Dalam bidang kimia ada Jābir ibn Ḥayyān (Geber) dan al-Bīrūnī (362-442 H/973-1050 M). Sebagian karya Jābir ibn Ḥayyān memaparkan metode-metode pengolahan berbagai zat kimia maupun metode pemurniannya. Sebagian besar kata untuk menunjukkan zat dan bejana-bejana kimia yang belakangan menjadi bahasa orang-orang Eropa berasal dari karya-karyanya. Sementara itu, al-Bīrūnī mengukur sendiri gaya berat khusus dari beberapa zat yang mencapai ketepatan tinggi.
Dalam bidang botani, zoologi, mineralogi, karya orang Arab mencakup gambaran dan daftar berbagai macam tanaman, binatang, dan batuan. Beberapa di antaranya memiliki kegunaan praktis, yakni ketika karya tersebut dihubungkan dengan bidang farmakologi dan perawatan medis.
Selain disiplin-disiplin ilmu di atas, sebagian umat Islam juga menekuni logika dan filsafat.
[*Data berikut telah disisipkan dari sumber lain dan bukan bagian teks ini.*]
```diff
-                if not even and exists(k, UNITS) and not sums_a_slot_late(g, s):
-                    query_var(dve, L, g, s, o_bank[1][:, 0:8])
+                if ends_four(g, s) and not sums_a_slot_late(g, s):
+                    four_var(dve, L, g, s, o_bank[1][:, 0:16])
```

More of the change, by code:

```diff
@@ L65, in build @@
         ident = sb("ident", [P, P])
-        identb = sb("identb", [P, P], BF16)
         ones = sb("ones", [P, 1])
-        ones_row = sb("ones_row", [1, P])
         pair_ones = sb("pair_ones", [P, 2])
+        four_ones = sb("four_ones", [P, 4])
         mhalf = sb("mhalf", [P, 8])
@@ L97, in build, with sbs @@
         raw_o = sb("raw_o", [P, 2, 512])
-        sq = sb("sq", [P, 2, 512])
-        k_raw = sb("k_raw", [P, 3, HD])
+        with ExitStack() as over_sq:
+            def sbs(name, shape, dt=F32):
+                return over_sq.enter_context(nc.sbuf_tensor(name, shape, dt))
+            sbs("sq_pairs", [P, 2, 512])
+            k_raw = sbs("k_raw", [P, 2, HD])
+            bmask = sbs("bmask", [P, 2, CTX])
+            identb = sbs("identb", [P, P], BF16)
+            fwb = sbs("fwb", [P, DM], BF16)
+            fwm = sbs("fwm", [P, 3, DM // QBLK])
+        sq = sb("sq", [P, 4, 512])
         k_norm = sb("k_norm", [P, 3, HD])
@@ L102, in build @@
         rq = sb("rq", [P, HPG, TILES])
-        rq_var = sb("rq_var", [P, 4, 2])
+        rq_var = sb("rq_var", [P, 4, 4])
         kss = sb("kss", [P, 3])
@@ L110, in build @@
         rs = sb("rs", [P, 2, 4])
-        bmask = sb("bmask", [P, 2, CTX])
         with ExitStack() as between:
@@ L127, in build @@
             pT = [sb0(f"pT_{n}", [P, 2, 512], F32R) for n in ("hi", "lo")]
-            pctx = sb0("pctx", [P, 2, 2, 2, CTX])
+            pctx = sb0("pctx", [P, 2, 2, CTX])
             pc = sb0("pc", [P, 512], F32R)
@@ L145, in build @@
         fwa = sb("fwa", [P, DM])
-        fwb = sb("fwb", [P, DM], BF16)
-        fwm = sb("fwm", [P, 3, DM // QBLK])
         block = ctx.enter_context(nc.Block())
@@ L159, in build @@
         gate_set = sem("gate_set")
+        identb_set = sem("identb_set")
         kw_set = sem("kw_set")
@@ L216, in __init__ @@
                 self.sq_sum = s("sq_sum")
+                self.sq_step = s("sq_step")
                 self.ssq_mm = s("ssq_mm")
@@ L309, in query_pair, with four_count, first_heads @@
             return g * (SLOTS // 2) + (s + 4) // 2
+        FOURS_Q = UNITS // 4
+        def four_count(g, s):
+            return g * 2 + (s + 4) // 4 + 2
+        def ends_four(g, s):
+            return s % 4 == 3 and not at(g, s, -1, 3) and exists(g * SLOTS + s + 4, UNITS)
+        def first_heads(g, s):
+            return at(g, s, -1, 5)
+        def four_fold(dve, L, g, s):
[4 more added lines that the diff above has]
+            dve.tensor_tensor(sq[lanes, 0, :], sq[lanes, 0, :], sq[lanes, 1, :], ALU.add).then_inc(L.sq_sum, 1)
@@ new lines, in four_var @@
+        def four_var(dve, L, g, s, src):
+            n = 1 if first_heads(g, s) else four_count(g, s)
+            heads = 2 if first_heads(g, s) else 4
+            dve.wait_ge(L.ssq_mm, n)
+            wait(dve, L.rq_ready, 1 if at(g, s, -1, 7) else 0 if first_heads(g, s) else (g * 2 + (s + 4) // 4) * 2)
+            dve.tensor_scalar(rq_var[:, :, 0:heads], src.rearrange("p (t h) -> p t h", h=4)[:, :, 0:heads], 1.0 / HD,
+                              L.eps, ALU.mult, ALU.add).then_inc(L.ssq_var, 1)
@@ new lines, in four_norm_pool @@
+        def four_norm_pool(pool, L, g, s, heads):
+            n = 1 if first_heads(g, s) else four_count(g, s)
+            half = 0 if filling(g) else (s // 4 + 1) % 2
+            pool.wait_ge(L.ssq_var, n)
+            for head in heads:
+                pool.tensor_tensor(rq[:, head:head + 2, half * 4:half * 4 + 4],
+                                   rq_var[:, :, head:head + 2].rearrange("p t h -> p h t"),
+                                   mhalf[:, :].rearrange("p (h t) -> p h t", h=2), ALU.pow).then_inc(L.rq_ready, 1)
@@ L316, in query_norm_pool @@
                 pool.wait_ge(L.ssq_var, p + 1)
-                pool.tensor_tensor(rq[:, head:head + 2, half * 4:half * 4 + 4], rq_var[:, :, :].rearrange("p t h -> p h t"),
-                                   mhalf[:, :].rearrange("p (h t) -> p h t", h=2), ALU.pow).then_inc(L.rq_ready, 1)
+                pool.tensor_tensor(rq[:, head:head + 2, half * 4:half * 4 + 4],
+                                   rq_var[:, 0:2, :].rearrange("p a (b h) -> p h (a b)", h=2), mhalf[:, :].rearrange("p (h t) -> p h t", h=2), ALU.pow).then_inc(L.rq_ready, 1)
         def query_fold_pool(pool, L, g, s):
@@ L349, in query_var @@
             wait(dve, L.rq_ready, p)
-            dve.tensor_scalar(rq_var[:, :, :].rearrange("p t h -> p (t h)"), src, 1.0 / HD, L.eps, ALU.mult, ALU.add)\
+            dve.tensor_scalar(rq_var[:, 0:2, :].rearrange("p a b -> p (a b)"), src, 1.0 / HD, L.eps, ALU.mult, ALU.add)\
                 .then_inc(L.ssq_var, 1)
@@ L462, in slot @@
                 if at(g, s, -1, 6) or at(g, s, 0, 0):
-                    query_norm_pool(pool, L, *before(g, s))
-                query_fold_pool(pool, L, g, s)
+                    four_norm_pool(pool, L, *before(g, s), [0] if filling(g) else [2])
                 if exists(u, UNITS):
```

Sebut saja al-Kindī, al-Fārābī (w. 950 M), Ibn Sīnā atau Avicenna (w. 1037 M), al-Ghazālī (w. 1111 M), Ibn Bājah atau Avempace (w. 1138 M), Ibn Ṭufayl atau Abubacer (w. 1185 M), dan Ibn Rushd atau Averroes (w. 1198 M). Menurut Felix Klein-Franke, al-Kindī berjasa membuat filsafat dan ilmu Yunani dapat diakses dan membangun fondasi filsafat dalam Islam dari sumber-sumber yang jarang dan sulit, yang sebagian di antaranya kemudian diteruskan dan dikembangkan oleh al-Fārābī. Al-Kindī sangat ingin memperkenalkan filsafat dan sains Yunani kepada sesama pemakai bahasa Arab, seperti yang sering dia tandaskan, dan menentang para teolog ortodoks yang menolak pengetahuan asing. Menurut Betrand Russell, Ibn Rushd lebih terkenal dalam filsafat Kristen daripada filsafat Islam. Dalam filsafat Islam dia sudah berakhir, dalam filsafat Kristen dia baru lahir. Pengaruhnya di Eropa sangat besar, bukan hanya terhadap para skolastik, tetapi juga pada sebagian besar pemikir-pemikir bebas non-profesional, yang menentang keabadian dan disebut Averroists. Di Kalangan filosof profesional, para pengagumnya pertama-tama adalah dari kalangan Franciscan dan di Universitas Paris. Rasionalisme Ibn Rushd inilah yang mengilhami orang Barat pada abad pertengahan dan mulai membangun kembali peradaban mereka yang sudah terpuruk berabad-abad lamanya yang terwujud dengan lahirnya zaman pencerahan atau renaisans.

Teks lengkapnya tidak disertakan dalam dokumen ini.